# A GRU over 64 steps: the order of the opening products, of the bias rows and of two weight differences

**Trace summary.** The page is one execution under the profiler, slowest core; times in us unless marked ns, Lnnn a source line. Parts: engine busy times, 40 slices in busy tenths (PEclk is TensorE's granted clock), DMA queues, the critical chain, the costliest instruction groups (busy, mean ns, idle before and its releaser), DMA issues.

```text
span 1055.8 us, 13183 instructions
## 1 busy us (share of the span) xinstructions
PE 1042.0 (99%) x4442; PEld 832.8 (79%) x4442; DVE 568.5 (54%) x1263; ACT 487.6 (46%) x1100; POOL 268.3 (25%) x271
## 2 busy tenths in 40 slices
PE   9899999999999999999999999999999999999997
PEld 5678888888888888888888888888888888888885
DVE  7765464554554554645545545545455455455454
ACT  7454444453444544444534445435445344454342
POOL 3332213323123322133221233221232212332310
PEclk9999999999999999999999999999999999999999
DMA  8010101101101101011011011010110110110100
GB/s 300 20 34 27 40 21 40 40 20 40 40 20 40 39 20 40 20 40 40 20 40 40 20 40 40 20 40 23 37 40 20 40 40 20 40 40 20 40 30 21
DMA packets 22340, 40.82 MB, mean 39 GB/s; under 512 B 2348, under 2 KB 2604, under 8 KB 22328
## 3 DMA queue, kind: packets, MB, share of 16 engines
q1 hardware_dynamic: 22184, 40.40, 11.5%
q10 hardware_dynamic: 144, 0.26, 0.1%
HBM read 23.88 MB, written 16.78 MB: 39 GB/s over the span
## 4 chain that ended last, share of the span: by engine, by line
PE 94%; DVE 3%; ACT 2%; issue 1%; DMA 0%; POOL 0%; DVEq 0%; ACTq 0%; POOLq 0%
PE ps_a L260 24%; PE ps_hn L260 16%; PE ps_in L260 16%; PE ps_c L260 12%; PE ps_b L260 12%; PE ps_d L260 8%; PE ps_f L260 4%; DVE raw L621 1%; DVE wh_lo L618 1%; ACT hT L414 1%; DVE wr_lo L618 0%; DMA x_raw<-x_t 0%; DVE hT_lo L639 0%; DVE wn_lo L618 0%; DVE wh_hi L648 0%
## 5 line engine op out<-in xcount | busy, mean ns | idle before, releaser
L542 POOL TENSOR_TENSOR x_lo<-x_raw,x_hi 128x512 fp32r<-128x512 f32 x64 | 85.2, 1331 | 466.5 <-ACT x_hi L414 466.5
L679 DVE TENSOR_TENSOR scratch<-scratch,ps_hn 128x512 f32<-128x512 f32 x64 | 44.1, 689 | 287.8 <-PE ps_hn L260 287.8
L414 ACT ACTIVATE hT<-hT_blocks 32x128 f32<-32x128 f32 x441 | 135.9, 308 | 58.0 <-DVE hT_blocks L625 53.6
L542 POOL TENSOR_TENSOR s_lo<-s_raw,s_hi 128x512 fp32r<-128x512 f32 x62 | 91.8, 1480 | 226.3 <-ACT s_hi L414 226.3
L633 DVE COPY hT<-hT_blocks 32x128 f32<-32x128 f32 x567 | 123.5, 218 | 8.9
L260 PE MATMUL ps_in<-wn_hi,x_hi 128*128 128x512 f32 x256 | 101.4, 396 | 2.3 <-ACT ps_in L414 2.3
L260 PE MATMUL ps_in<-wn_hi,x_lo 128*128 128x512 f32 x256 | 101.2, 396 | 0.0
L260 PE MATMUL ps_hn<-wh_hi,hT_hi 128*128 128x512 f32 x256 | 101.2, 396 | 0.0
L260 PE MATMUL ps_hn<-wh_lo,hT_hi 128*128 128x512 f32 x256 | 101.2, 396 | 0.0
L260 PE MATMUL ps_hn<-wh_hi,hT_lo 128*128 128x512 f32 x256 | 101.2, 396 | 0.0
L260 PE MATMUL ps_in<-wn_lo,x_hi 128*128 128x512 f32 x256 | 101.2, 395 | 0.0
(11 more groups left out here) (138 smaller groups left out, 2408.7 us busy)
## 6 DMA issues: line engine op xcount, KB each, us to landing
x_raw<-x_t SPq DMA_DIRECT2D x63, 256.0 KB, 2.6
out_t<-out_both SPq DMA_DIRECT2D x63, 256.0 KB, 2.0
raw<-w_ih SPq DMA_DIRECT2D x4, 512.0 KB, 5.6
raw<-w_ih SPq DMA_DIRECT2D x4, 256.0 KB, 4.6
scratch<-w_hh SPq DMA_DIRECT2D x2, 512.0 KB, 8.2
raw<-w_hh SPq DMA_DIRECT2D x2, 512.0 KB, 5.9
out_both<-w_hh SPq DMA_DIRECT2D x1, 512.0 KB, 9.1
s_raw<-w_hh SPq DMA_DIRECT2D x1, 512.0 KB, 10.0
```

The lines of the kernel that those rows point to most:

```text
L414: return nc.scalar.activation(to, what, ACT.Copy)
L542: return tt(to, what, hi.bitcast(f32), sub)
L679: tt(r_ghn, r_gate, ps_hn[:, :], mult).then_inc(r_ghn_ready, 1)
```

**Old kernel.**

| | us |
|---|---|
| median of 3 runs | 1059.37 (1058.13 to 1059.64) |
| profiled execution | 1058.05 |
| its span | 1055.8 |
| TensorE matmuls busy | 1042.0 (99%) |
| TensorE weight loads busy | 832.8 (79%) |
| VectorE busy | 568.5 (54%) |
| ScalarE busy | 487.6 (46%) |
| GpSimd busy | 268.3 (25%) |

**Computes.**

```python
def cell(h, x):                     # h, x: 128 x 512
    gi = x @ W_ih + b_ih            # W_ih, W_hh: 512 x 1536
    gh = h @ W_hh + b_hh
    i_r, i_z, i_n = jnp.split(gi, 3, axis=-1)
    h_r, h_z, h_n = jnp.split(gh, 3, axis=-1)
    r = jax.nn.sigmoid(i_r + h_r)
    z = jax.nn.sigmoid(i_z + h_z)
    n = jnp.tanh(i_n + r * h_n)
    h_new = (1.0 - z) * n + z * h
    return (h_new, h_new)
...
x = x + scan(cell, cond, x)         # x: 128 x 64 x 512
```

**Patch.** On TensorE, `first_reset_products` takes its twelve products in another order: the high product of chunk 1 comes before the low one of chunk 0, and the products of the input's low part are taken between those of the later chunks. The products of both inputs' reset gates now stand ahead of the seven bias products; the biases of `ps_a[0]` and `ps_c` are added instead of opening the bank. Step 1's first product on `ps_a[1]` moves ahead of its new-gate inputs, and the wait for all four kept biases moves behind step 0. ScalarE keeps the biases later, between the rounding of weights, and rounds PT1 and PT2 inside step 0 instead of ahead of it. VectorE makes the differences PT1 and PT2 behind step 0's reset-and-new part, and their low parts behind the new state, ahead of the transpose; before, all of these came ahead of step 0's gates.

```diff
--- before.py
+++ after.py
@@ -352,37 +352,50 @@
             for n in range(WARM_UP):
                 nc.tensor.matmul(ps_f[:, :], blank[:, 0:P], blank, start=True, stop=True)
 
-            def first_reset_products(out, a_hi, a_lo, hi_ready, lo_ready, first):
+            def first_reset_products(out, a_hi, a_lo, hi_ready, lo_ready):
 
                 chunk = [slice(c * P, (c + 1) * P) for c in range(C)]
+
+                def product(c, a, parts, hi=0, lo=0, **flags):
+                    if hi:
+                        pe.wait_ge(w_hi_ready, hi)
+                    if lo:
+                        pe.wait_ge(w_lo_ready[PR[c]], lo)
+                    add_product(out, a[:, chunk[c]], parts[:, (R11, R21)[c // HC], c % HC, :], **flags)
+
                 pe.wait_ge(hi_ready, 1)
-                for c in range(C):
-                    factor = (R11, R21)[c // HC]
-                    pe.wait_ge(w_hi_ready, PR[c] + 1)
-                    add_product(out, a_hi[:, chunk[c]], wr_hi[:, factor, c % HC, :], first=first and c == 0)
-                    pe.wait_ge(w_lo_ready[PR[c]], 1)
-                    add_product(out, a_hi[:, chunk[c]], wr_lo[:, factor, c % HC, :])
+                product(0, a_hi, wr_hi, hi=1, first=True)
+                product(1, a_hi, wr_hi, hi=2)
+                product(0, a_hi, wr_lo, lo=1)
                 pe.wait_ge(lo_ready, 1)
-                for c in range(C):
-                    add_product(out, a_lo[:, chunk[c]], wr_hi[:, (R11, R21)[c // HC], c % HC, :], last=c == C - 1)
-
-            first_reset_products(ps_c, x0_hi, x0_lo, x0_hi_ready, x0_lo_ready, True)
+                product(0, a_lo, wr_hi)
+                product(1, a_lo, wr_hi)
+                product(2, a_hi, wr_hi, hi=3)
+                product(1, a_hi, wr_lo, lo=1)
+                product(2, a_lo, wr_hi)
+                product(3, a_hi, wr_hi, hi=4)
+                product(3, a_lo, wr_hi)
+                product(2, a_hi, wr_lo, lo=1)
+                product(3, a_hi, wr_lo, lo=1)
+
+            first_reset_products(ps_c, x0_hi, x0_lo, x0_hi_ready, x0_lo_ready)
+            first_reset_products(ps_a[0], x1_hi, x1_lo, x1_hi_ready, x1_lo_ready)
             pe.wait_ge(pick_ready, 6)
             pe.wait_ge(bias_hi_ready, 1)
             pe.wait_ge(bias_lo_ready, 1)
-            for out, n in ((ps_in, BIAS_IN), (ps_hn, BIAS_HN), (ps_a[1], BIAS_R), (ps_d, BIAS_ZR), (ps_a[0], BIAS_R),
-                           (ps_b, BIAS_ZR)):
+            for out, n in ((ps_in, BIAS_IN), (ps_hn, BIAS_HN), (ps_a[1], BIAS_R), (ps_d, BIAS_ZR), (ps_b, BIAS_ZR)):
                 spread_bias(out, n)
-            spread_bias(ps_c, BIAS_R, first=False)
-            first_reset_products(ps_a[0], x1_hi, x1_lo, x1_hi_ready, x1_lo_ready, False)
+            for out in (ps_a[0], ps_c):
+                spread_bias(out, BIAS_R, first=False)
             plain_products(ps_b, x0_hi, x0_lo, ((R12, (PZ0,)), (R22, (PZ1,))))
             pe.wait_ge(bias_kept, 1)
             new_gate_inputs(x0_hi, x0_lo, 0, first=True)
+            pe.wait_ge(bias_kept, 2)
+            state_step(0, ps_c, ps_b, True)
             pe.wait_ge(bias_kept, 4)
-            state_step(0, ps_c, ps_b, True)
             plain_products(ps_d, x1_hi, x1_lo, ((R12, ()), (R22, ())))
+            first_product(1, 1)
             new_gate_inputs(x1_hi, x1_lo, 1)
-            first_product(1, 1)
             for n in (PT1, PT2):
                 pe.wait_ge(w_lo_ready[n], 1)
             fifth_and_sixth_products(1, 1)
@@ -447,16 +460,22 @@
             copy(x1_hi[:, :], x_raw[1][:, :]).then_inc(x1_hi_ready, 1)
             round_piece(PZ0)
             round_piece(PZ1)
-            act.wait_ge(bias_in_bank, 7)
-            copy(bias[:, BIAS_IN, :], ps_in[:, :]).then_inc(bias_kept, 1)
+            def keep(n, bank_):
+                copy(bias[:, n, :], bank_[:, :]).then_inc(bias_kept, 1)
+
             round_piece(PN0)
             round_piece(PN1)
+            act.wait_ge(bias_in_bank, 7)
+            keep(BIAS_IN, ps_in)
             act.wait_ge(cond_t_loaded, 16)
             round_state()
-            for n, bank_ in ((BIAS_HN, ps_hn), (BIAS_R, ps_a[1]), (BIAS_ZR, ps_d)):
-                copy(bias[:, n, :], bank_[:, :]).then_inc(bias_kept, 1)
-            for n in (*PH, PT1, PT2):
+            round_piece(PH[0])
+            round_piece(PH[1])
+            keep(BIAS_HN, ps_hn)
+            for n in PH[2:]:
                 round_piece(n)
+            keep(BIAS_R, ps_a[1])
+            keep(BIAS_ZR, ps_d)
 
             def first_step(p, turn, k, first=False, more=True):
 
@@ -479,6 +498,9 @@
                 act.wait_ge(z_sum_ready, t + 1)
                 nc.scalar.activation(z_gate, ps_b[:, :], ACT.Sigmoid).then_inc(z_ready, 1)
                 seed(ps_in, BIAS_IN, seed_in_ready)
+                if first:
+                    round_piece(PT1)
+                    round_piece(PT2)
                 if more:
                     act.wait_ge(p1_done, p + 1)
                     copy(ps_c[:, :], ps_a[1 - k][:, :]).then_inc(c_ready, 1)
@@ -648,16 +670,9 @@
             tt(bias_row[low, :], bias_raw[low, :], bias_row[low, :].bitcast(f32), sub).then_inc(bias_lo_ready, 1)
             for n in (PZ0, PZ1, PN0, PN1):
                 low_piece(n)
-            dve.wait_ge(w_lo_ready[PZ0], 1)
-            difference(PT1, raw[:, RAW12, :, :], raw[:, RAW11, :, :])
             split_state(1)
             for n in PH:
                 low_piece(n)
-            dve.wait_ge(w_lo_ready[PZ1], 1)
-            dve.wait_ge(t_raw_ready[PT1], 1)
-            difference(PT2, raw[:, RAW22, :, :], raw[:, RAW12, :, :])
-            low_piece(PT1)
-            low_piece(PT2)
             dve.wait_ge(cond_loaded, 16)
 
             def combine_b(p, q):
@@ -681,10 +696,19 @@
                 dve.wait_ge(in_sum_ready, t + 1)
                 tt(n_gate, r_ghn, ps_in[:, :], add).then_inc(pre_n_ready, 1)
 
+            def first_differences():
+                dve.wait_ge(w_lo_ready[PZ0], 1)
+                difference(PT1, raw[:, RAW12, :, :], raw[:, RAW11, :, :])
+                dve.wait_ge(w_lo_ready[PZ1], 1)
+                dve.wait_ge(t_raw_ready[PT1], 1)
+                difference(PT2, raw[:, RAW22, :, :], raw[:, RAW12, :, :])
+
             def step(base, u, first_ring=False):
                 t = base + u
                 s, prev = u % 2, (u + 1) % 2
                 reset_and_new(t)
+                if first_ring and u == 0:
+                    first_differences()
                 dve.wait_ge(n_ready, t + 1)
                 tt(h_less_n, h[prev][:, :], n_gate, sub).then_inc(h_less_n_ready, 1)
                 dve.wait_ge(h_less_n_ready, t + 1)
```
□ □ □ □ □
Please return each line of the data above in which the word "flags" occurs.

+                def product(c, a, parts, hi=0, lo=0, **flags):
+                    add_product(out, a[:, chunk[c]], parts[:, (R11, R21)[c // HC], c % HC, :], **flags)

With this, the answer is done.